The “room to grow” point might seem odd. We city enthusiasts tend to love cities that are already mostly full, like Boston, and we can be impatient that Seattle isn’t there yet. But a downtown is an economic engine, not just for enjoyment. Accommodating growth and change is crucial in a growing region and changing world. Seattle is lucky that (a) we have growing organizations, (b) that they want to be in the center of town, and (c) that the center of town has room for them, at any size.

We also owe a big thanks to tourists, an often maligned group. Many do nothing more than fly in, drop hundreds (or thousands) on clothes, hotels, and related taxes, and leave. They subsidize our museums, which can be far more ambitious because of it. They give restaurants more reason to open beyond standard lunch and dinner times. Most don’t drive, as evidenced by the small garages at our hotels. So what if they get in the way sometimes. Why not be glad for the boost, and even flattered that they chose to come?

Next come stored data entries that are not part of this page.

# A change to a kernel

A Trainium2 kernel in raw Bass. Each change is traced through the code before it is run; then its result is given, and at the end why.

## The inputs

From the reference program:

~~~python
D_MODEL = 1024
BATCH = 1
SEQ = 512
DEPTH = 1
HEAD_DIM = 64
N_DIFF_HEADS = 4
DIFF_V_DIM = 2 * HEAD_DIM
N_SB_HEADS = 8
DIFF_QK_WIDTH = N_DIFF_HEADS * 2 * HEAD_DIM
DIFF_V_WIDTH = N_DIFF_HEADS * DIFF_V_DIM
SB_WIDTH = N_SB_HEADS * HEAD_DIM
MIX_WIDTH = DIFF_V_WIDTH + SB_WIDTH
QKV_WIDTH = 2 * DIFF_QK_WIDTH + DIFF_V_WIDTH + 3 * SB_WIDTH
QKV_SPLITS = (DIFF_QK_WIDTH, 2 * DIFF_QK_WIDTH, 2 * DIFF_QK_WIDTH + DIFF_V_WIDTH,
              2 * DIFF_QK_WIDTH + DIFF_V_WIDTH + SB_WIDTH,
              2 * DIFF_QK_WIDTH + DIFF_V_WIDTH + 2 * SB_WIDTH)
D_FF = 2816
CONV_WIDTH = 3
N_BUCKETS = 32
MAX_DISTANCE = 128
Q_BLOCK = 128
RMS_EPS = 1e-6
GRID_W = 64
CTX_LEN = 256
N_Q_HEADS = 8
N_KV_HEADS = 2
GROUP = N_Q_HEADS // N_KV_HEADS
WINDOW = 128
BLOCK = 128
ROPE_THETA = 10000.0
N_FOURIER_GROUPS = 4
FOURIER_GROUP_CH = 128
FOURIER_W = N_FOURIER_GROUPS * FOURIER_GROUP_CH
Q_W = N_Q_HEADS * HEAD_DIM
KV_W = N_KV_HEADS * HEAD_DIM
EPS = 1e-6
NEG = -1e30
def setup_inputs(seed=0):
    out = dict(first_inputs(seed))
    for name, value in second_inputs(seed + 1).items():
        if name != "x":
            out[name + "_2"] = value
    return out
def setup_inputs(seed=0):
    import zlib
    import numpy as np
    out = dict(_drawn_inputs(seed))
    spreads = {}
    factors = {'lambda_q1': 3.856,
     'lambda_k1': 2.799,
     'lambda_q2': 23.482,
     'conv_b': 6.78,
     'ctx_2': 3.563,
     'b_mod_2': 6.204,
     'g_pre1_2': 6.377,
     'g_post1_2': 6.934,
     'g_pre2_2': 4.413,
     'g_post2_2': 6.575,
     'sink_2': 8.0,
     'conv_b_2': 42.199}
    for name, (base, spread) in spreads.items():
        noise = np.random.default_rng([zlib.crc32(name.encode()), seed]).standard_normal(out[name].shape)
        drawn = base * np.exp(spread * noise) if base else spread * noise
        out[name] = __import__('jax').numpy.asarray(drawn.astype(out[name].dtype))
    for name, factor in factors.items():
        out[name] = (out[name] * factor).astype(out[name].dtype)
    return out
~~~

That gets to the biggest key for a vibrant downtown – variety. If you want great retail and busy sidewalks, you need a lot of types of people doing a lot of types of things. Office workers bring peak daytime crowds and busy lunch places. Residents buy furniture and groceries, and are always around regardless of time and weather. Retirees, service workers, artists, and executives are all valued customers for broad ranges of stores. Special credit goes to any group that adds activity without focusing it all on 8:00 am and 5:00 pm, like students and tourists.

We’re not only doing well on every front, but improving in most. Retail, offices, tourism, housing, research, and the arts are all growing. As a result, we will gain vibrancy, while the “room to grow” gradually diminishes. And maybe we’ll be even luckier.